O percurso total foi entregue em 08 de julho de 1877, partindo da então estação “do Norte”, em São Paulo, e seguindo pelo que é hoje a Zona Leste de São Paulo, percorrendo o Alto do Tietê, chegando ao Vale do Paraíba através da cidade de Jacareí, onde ela segue até Cachoeira, totalizando cerca de 230 quilômetros de percurso.
A ferrovia tinha tudo para ir bem, mas o alto custo da baldeação em Cachoeira, uma vez que se tratava de ferrovias diferentes, causou uma decadência muito rápida da ferrovia, sendo ela comprada e incorporada à Estrada de Ferro Dom Pedro II já em 1896. Em 1889, a Estrada de Ferro Dom Pedro II mudou de após a queda do Império, passando a se chamar Estrada de Ferro Central do Brasil, com a sigla EFCB, desde então. 
A Central do Brasil iniciou as obras para a retificação da linha da antiga Estrada de Ferro do Norte, alargando a bitola de 1.000 mm para 1.600 mm, além de refazer alguns trechos. A primeira parte da obra foi entregue em 1901, contemplando o trecho entre Cachoeira e Taubaté, sendo inaugurado em 1908 o percurso completamente refeito até São Paulo. Uma curiosidade é que não havia uma ligação entre uma ferrovia e outra, sendo a baldeação feita através de balsas entre as margens do Rio Paraíba do Sul, questão essa resolvida somente em 1890.
Estação de Barra (atual Barra do Piraí) em 1881.

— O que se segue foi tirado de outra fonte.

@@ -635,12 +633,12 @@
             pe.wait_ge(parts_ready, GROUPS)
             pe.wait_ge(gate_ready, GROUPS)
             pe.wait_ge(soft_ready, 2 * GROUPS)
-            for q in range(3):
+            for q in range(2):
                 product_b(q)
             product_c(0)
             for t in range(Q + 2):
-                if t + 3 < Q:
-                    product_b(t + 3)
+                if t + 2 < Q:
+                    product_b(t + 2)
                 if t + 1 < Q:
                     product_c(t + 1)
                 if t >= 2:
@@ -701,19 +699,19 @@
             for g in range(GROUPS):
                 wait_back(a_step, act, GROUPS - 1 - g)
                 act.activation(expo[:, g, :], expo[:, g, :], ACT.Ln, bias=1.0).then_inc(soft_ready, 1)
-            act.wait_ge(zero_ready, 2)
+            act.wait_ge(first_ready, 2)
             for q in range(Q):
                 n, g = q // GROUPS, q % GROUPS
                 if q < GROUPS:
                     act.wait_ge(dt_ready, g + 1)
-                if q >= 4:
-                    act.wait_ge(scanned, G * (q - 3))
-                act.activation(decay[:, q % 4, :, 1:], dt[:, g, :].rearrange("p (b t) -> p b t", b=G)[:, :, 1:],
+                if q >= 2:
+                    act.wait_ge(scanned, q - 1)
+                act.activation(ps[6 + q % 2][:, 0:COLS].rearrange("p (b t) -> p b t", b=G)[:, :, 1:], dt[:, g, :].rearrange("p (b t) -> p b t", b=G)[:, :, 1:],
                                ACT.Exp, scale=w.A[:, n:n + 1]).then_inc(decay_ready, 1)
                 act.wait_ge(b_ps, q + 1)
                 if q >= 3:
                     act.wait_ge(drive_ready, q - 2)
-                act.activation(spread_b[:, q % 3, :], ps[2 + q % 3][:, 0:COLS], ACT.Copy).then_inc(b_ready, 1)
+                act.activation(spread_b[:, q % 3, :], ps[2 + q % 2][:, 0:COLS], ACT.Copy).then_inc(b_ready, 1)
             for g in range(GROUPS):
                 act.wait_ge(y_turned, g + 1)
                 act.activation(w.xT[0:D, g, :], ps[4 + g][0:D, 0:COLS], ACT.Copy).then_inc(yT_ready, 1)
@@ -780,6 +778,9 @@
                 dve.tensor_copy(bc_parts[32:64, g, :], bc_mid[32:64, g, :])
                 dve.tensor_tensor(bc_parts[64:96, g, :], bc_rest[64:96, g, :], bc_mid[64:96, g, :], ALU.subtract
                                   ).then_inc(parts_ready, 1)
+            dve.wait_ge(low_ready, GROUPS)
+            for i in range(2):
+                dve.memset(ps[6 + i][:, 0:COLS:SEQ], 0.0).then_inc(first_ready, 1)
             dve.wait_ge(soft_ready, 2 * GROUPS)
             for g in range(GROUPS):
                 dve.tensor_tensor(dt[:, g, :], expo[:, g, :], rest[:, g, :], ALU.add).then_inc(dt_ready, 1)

Autor: Colecção de 44 vistas photográphicas da Estrada de Ferro Pedro II.
Fonte: Estações Ferroviárias do Brasil. 
O Ramal São Paulo, como era chamado a ligação de Barra do Piraí até Cachoeira pela Central do Brasil, passou a seguir até a capital de São Paulo, sendo até os dias atuais chamado por esse nome a ligação entre os dois Estados. Com isso, a companhia possibilitou interligar duas grandes capitais de forma mais direta, sendo responsável por mais da metade do tráfego nesse trecho até meados de 1930.
Em 16 de março de 1957 através da Lei n° 3.115, foi fundada a Rede Ferroviária Federal Sociedade Anônima, ou somente pela sigla RFFSA, que tinha como objetivo unificar e integrar as ferrovias em todo o país, centralizando todas como subsidiarias do Governo Federal. A Central do Brasil foi incorporada a RFFSA, embora muitos até os dias atuais ainda chamem estações e linhas de “ramais da Central”.
Estação Brás atualmente, com a gare da antiga da E.F. Central do Brasil.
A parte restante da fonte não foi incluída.